Is that just at the throttle-to-board connection, or is that all the way to the pin on the MCU?

If it's all the way to the MCU still good, then that eliminates anything wrong wiht the board itself other than software (or a really wierd MCU defect).

Software that was working perfectly can "go wrong" when a bit gets trashed in flash memory, which can happen because of a bad memory location, or because of cosmic ray / other hard (particle) radiation.

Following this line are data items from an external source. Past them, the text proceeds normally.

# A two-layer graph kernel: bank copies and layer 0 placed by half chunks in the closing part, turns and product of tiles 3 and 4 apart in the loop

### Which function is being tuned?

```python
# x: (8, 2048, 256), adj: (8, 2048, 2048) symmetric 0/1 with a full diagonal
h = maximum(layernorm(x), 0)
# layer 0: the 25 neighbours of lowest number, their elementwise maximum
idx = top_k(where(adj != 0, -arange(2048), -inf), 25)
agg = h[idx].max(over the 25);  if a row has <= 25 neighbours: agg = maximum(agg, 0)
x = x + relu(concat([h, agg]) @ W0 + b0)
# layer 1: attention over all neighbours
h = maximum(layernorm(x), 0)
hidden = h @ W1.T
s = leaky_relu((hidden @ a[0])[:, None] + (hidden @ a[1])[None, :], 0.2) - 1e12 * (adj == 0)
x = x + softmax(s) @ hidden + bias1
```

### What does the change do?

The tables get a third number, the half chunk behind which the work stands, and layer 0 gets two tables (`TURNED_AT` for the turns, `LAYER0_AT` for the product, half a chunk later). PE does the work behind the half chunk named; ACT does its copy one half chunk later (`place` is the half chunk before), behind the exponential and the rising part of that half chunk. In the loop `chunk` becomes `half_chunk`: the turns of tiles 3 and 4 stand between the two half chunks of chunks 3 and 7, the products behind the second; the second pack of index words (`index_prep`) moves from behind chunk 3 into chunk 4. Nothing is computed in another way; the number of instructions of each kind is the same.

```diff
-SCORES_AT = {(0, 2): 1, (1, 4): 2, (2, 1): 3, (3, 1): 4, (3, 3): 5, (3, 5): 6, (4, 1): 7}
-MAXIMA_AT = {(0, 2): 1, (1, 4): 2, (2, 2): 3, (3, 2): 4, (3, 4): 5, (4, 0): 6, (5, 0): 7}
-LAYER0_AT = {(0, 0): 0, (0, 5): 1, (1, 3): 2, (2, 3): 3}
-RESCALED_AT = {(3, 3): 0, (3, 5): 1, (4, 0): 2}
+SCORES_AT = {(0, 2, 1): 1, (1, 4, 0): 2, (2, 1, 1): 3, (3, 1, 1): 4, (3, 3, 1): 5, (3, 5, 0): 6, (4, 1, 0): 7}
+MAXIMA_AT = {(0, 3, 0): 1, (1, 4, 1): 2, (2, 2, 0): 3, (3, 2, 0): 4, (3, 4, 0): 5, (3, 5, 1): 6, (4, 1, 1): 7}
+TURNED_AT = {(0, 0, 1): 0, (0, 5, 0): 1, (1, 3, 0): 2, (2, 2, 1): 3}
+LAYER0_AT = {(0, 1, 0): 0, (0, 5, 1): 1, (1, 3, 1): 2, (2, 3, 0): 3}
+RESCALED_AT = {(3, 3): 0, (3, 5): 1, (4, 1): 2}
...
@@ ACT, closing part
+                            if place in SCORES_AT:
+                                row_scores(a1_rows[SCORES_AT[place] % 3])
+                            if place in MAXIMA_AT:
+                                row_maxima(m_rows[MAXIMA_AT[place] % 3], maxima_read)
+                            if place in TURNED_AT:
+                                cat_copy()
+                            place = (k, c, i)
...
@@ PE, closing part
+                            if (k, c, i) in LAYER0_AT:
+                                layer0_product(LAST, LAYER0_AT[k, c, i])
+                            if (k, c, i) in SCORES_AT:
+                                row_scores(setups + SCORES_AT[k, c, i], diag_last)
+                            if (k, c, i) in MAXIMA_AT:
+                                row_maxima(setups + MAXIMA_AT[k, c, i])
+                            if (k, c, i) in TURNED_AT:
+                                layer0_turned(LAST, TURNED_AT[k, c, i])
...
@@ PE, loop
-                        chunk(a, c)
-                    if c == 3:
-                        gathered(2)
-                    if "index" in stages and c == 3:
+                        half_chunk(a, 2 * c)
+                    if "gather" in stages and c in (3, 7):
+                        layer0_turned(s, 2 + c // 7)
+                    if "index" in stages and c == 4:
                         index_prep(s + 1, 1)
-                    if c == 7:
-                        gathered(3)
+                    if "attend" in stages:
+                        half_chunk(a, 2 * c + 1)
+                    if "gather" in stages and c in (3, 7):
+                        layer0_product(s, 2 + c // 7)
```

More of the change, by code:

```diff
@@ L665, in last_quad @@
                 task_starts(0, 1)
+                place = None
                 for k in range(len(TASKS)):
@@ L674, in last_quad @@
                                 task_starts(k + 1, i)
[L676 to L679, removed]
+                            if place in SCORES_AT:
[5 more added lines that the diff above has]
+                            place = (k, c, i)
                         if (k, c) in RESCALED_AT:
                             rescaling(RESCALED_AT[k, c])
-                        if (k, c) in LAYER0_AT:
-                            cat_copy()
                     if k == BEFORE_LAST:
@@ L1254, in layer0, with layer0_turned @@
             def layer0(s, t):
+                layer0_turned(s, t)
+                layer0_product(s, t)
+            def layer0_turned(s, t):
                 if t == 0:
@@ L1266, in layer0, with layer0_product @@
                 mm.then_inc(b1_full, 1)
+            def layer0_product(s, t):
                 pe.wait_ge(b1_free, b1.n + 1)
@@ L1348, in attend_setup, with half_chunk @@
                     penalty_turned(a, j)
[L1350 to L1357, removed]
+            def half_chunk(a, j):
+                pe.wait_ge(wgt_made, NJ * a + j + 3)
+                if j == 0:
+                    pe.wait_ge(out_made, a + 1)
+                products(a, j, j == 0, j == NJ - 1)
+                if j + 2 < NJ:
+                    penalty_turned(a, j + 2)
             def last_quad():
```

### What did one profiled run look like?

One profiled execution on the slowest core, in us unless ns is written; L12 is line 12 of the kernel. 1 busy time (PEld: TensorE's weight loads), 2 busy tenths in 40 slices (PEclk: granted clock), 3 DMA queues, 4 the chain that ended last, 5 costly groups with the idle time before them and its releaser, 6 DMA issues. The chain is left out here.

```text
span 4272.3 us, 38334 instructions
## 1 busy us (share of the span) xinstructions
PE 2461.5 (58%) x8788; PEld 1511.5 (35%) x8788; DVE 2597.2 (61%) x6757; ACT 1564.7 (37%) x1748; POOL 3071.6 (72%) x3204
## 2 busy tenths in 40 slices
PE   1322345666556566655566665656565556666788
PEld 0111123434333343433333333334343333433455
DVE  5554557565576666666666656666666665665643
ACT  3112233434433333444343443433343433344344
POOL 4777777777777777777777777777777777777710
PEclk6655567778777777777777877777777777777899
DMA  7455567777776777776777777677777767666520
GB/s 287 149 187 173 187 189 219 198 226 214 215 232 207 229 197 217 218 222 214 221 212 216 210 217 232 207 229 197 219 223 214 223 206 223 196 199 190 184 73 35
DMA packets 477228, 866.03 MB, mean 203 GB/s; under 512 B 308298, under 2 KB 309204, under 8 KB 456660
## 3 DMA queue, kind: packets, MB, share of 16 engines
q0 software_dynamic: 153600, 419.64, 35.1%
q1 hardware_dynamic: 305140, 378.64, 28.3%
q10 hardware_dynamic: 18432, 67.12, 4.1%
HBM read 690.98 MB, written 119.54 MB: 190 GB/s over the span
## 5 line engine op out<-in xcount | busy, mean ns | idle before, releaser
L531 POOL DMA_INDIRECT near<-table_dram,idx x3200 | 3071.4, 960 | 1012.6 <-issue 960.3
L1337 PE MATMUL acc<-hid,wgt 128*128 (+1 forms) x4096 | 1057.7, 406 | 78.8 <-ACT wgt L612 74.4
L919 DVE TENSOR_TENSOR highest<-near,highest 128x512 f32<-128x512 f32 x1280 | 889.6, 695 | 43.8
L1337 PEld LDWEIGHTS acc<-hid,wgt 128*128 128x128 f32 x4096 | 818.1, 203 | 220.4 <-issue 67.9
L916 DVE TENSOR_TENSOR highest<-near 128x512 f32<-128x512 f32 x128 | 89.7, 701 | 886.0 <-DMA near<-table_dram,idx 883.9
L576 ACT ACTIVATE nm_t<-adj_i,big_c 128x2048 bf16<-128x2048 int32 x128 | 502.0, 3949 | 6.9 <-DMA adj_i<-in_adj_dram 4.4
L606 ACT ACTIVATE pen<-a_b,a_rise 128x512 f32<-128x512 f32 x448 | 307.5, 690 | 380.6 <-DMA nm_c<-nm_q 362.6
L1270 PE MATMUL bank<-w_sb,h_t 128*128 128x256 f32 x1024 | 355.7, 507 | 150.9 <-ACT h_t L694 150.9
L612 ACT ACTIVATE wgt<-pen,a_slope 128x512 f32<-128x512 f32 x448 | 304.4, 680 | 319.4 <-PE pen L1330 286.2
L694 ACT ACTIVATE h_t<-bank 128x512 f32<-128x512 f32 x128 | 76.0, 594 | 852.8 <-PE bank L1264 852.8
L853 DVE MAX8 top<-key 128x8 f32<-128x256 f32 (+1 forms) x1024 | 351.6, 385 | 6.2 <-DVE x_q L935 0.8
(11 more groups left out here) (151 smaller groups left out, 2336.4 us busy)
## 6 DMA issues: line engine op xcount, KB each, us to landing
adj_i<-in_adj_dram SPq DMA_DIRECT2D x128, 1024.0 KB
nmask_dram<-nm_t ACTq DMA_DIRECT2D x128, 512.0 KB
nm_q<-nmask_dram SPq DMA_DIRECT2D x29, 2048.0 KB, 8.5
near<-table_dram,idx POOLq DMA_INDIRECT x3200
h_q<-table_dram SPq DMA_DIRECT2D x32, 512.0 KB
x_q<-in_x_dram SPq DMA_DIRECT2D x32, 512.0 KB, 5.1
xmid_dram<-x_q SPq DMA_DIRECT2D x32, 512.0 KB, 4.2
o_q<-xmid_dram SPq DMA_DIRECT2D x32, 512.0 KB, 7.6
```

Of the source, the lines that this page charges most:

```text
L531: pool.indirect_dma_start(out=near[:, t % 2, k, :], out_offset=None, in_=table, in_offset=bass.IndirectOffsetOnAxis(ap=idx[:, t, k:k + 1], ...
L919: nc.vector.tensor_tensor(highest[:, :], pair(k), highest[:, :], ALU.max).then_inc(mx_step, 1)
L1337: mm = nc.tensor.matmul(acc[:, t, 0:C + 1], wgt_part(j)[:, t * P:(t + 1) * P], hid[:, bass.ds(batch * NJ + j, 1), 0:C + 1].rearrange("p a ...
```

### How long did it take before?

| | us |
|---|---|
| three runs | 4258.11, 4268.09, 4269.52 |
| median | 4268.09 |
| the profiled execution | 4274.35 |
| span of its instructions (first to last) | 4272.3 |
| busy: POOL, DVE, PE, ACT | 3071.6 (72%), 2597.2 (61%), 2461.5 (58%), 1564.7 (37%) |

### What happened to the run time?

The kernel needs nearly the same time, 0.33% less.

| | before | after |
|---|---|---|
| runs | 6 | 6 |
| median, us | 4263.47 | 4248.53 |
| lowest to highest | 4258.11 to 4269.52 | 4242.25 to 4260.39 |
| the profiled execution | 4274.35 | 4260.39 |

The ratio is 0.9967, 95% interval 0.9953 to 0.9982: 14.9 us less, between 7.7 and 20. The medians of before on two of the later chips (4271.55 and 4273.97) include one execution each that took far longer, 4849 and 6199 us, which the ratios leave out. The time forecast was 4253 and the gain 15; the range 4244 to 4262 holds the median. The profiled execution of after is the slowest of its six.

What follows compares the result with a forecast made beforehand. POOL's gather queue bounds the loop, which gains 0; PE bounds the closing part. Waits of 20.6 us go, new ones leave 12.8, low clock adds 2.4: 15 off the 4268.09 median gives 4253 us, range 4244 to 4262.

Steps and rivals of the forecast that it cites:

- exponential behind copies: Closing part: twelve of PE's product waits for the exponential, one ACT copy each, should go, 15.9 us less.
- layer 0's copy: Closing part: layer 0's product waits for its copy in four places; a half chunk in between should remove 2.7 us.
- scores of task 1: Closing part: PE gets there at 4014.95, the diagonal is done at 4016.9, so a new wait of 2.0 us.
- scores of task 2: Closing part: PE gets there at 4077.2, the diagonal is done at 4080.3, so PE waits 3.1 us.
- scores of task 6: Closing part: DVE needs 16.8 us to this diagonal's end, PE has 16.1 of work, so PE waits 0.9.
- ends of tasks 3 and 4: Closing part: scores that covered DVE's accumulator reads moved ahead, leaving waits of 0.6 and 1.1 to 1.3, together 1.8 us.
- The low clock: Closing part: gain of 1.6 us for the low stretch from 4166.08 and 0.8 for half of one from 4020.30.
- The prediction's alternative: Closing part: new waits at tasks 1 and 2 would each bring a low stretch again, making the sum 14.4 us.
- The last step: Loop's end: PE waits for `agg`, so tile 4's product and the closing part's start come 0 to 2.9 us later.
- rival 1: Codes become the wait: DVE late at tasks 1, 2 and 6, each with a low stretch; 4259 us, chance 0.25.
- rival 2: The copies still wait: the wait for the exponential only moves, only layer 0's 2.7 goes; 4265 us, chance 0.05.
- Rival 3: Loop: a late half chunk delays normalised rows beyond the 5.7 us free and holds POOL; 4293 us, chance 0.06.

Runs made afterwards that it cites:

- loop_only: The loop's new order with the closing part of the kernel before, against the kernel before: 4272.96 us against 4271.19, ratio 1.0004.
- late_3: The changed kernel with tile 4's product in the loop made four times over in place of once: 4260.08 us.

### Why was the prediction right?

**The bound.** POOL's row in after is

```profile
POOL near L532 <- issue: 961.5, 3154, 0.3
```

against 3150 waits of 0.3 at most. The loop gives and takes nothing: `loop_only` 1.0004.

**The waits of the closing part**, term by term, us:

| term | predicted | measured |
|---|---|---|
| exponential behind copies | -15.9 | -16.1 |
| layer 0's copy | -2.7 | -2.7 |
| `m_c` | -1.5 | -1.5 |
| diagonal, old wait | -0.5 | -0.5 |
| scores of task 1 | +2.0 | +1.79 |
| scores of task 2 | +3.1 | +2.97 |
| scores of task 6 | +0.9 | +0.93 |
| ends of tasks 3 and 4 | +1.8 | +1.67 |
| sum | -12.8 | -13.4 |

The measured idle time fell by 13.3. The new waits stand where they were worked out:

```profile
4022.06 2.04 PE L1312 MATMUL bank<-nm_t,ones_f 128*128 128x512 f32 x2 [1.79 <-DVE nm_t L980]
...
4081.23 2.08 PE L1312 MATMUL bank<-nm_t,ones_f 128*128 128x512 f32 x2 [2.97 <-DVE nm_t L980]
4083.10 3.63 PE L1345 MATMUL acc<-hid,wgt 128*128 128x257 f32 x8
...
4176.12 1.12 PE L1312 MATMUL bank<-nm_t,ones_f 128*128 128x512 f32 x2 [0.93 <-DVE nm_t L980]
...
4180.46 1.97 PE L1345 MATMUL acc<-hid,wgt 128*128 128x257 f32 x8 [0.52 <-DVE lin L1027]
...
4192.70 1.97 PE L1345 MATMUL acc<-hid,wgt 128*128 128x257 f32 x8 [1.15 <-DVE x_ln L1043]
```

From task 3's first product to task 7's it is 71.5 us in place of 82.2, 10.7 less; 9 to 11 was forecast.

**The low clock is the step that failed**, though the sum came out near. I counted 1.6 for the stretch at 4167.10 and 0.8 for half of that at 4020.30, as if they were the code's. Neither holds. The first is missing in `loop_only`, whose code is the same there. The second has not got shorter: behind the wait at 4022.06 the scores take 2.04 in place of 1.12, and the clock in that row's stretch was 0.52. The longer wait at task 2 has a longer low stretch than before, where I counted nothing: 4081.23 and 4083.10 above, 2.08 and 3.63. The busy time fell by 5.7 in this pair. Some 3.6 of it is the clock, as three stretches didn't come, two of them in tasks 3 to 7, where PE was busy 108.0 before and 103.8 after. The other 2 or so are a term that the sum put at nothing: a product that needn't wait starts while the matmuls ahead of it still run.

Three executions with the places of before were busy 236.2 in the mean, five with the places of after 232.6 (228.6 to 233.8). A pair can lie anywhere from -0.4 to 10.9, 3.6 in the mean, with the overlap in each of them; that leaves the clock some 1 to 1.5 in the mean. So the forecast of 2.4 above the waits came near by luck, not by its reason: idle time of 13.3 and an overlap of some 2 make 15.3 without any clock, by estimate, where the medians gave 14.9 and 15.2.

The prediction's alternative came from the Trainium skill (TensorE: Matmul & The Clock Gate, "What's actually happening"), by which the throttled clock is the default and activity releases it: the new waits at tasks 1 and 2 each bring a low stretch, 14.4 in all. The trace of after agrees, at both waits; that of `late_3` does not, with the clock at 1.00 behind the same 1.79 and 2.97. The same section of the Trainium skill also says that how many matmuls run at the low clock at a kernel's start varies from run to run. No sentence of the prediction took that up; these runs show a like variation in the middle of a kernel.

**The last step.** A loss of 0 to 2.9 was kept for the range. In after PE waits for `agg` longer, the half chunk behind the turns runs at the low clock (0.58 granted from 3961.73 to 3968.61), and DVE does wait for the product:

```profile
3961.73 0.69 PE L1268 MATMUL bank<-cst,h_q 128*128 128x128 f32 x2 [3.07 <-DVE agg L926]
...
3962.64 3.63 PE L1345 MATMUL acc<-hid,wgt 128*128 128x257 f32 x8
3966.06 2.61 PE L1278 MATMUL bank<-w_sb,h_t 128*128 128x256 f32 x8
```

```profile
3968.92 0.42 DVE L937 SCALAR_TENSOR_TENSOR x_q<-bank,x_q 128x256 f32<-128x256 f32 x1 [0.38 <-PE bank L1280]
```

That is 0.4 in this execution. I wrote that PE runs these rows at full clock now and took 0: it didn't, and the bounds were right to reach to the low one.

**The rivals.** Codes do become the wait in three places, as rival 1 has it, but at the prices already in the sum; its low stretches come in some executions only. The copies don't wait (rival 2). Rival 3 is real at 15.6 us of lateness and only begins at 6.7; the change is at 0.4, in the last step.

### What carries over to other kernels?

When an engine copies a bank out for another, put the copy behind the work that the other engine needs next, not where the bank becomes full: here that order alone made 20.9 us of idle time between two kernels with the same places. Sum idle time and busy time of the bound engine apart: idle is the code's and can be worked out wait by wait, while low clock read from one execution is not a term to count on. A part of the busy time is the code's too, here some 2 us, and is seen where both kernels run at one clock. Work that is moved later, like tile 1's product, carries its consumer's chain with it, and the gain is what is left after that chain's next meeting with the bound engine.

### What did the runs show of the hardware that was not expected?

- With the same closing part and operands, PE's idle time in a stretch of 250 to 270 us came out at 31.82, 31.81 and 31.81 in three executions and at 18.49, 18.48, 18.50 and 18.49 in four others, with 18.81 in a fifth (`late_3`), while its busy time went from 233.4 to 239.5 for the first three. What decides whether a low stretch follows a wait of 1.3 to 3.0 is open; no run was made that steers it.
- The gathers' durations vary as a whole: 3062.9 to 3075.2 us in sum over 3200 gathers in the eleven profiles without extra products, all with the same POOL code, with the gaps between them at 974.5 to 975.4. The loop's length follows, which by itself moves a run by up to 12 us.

Since it fails at half throttle, it implies a possible software issue with a bit flipped to 1 as soon as the value reaches a certain point--such as say, a binary 16-bit value of 0000000011111111 representing a voltage just below half of full value, increase one bit more and it's supposed to go to 0000000100000000 but instead goes to 0000001100000000, which would be higher than full throttle, and if that bit gets "stuck" (not cleared by the software, not written to do this), then even if you rolled back throttle to off the value would stay stuck to 0000001000000000...if the software still reads that as full throttle, then throttle is now stuck full on regardless of what you do until you power cycle it or do something else that causes it to reset that "register".

While I suppose there could still be one, I can't think of any analog hardware failure that should cause something that's at half of a voltage range to jump to the max of that range and get stuck there, unless there is an external ADC outside the MCU with an internal register that's stuck the way described above, or the ADC connects to the MCU via parallel data lines instead of serial, and one of the data lines is open-circuit and under these conditions it floats to a 1 instead of staying at a zero.
 
Post your settings, there could be something out of the ordinary.
Or you could reset all settings and start over to see if the issue still persists.
 
Guys- I took the V readings midway on the 3 wires connecting ADC1 throttle to board. The +3.3v hot and ground wires are of course wired in parallel to the ADC2 regen thumb throttle and each throttle has separate sense wires going to their respective pins.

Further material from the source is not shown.